A constância das incursões permite que eu possa alinhar as minha peregrinações de bicicleta a Fátima com os anos do século. Assim a 2017 correspondeu a consequente 17ª ida ao santuário.
Apesar disso nunca se poderá falar em rotina já que as coisas se operaram sempre de modo distinto. Assim a conjugação do traçado (e de pequenas variantes), condições climatéricas, companhia, ponto de partida ou duração sempre se associaram para que, cada uma destas peregrinações, fosse diferente.
As fórmulas foram diversas e houve de tudo, chuva, calor intenso, vento favorável, vento desfavorável e acompanhantes que lograram chegar ao fim e outros que ficaram pelo caminho.
A originalidade da versão de 2017 foi a de ter sido "a solo". Nunca antes o havia tentado e ontem, o simples facto de não ter companhia, não me inibiu de tentar e cumprir mais uma peregrinação. A rotina foi idêntica: sair cedo para aproveitar a luz solar, pedalar muito, dobrar quilómetros e terras. Outra singularidade (cada vez menos) é a da quantidade de peregrinos pedestres a caminho de Fátima e de Santiago de Compostela, contei vinte. Está a ficar "de moda" e ainda bem.
Voltei a usar o troço do Trancão uma vez que tinha escutado que já por aí se circulava em condições. De facto assim é. O troço foi reparado e alargado e apenas se lamenta o facto de não ter sido consolidado com uma camada de "tout venant" que permitiria que se mantivesse capaz por mais tempo. Ainda assim com o piso seco circula-se muito bem e rápido por ali.
A solo o importante é manter-se um ritmo adequado com o rendimento e estribado na zona sustentável do esforço, isto é, nem a mais, nem a menos. A meteorologia, no entanto e tal como se previa, condicionou a incursão: tal como em anos anteriores muito calor, sobretudo após Santarém em zona montanhosa. A juntar a tudo isto um vento constante de NE a soprar com intensidade e a exigir um maior esforço para menor rendimento na zona do Tejo. Ainda assim a primeira paragem efetuou-se apenas na Valada, 75 kms. após a saída, embora com duas barras energéticas a serem ingeridas em movimento. para tentar manter as energias nos níveis adequados.
Antes disso uma nova opção de caminho (seguindo uma proposta alternativa) que foi a de ligar a zona da central do Carregado a Azambuja utilizando o caminho a nascente da ferrovia. Trata-se de um estradão rápido junto aos arrozais. O problema, para além de alguns portões que se transpõem facilmente, é a zona de passagem pelos rios paralelos (Ota e Alenquer) e que inviabilizam esta opção. Não há ponte exceto a do caminho de ferro e que conta com a vedação derrubada mas com um grau de perigo potencial extremo já que os comboios circulam aí a velocidades muito elevadas. A solução adequada será a de tomar esse caminho mais adiante na estação de Vila Nova da Rainha e daí até Azambuja evitando a inóspita berma da N3.

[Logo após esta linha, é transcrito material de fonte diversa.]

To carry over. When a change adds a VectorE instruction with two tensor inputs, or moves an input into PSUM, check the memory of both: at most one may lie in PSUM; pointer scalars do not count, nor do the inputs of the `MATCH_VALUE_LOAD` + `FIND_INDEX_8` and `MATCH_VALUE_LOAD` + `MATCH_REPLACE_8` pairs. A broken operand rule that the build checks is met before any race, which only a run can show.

A vantagem da 17.ª vez é a de já se conhecerem todas as subidas do percurso, a sua localização e a sua duração. Ainda assim o calor após Santarém, mais do que o vento que apenas condicionou até esta cidade, não deu tréguas. O primeiro teste é o da ascensão a Vale Figueira a temperatura e o brilho extremos foram uma dura prova que ainda fiz com relativa tranquilidade. A segunda é o do cabeço dos moinhos após as Milhariças que em função da inclinação e do mau piso era resolvida habitualmente apeada na sua zona mais crítica. Ontem com um piso renovado continuou a ser feita de modo apeado pois o cansaço já se fazia sentir e havia que poupar energias. Terceiro teste a forte subida após os Olhos de Água resolvida com uma breve paragem a meio para retomar o pulso e, após Monsanto, a ascensão até à Serra de Santo António efetuada com elevada penosidade e a muito custo.
Foi tempo de descansar e de descer fortemente até Minde. Aí a pressão da última subida levou-me a uma breve sesta de 15 minutos que foi providencial para ajudar a vencer o derradeiro declive e descer os quilómetros finais até Fátima com a já habitual contagem de 152 kms.
Abordar uma incursão destas a solo tem vantagens e desvantagens. Permite-nos uma melhor gestão do esforço mas, paradoxalmente, torna-a mais entediante e contribui para o impulso de desistência por acrescentar maior dificuldade mental. Esta 17ª, tendo em consideração o estado de forma, deveria ter sido uma daquelas onde o comboio até Azambuja teria sido a opção racional. Todavia, apesar de uma penosidade muito elevada (das mais elevadas de todas) nunca a desistência foi levada em linha de conta. Uma parte importante do esforço físico tem uma componente psicológica e essa dimensão é determinante para a vida.